= What is being asked =
Where in the records does the word "rows" appear? Copy each line that holds it.

= Records for this task =
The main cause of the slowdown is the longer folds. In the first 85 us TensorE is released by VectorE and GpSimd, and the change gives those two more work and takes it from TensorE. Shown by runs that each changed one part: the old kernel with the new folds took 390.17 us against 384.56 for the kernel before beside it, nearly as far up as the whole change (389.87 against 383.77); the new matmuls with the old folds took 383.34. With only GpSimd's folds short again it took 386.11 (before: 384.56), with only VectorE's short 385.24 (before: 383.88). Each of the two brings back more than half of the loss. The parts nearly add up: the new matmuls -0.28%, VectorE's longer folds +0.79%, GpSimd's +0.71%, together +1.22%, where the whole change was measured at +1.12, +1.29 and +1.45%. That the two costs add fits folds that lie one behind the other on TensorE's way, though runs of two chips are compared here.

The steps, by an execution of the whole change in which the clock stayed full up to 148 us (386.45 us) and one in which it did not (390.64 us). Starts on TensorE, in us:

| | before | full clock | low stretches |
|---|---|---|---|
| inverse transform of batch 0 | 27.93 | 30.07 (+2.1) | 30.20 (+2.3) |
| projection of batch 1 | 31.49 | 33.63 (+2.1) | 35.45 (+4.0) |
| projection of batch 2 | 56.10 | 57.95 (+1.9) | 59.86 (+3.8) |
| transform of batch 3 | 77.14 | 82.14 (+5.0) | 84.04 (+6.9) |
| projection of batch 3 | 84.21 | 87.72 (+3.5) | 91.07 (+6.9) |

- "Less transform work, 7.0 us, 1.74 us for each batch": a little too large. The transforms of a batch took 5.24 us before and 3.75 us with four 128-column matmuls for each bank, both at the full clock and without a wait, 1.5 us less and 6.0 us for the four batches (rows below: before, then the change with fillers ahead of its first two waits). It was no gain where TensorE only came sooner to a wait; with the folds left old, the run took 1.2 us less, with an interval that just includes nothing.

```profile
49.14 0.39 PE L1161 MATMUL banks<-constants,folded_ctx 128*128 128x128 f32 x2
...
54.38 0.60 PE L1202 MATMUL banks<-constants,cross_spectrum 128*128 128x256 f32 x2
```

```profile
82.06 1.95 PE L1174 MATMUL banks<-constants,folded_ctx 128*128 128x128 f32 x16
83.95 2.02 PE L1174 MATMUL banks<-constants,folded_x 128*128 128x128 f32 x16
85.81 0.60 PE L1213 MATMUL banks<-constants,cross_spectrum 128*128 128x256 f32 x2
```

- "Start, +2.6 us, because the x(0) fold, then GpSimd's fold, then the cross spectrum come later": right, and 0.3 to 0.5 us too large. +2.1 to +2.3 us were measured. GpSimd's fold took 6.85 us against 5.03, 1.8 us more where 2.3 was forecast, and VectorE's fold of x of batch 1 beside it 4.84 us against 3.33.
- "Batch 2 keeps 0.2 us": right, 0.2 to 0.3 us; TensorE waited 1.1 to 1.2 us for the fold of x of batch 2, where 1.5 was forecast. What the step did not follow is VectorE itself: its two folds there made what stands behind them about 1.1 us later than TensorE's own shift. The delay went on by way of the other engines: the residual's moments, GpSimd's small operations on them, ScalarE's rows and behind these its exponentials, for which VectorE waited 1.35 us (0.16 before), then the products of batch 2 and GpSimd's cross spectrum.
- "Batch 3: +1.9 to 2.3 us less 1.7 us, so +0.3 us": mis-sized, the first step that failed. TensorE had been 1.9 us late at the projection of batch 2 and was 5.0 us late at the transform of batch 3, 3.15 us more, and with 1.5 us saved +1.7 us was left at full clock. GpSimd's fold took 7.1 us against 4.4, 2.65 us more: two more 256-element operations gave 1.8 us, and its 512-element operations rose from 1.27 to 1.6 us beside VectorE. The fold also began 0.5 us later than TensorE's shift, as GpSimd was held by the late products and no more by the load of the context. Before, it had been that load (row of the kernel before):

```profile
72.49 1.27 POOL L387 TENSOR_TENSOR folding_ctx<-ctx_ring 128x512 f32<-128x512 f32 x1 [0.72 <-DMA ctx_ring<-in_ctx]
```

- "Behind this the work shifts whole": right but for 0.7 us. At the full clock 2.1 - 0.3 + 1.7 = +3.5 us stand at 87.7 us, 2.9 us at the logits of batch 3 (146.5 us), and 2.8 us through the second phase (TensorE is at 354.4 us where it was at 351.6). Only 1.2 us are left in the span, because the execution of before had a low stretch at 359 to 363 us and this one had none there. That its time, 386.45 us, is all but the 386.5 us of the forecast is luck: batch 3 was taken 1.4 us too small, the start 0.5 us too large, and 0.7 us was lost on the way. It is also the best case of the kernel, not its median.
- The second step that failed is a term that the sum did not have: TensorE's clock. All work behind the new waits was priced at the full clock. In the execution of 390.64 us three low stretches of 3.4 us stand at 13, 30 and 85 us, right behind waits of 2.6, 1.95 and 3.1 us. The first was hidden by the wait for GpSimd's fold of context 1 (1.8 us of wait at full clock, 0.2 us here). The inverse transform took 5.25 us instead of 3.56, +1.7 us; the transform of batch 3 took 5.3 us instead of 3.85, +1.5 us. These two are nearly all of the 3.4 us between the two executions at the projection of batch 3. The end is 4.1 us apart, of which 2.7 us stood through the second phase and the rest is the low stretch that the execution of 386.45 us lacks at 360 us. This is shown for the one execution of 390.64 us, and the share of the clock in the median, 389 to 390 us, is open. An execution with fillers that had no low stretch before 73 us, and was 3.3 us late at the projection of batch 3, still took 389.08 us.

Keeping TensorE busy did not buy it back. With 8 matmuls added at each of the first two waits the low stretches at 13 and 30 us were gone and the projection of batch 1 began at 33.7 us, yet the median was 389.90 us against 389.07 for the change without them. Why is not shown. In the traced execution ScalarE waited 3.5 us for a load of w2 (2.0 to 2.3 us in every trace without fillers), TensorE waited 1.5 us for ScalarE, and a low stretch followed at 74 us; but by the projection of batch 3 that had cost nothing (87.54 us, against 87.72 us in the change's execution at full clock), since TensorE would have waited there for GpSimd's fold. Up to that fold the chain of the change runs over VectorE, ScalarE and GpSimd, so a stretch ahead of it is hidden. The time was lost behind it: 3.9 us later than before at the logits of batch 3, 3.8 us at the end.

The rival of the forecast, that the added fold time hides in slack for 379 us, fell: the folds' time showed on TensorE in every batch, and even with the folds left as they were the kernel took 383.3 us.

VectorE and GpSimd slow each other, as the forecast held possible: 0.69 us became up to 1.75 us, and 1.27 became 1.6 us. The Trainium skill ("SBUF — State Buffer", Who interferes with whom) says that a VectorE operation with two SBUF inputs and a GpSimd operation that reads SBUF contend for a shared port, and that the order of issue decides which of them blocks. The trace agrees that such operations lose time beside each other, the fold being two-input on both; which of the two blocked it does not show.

= Answer =
- "Less transform work, 7.0 us, 1.74 us for each batch": a little too large. The transforms of a batch took 5.24 us before and 3.75 us with four 128-column matmuls for each bank, both at the full clock and without a wait, 1.5 us less and 6.0 us for the four batches (rows below: before, then the change with fillers ahead of its first two waits). It was no gain where TensorE only came sooner to a wait; with the folds left old, the run took 1.2 us less, with an interval that just includes nothing.
- "Batch 2 keeps 0.2 us": right, 0.2 to 0.3 us; TensorE waited 1.1 to 1.2 us for the fold of x of batch 2, where 1.5 was forecast. What the step did not follow is VectorE itself: its two folds there made what stands behind them about 1.1 us later than TensorE's own shift. The delay went on by way of the other engines: the residual's moments, GpSimd's small operations on them, ScalarE's rows and behind these its exponentials, for which VectorE waited 1.35 us (0.16 before), then the products of batch 2 and GpSimd's cross spectrum.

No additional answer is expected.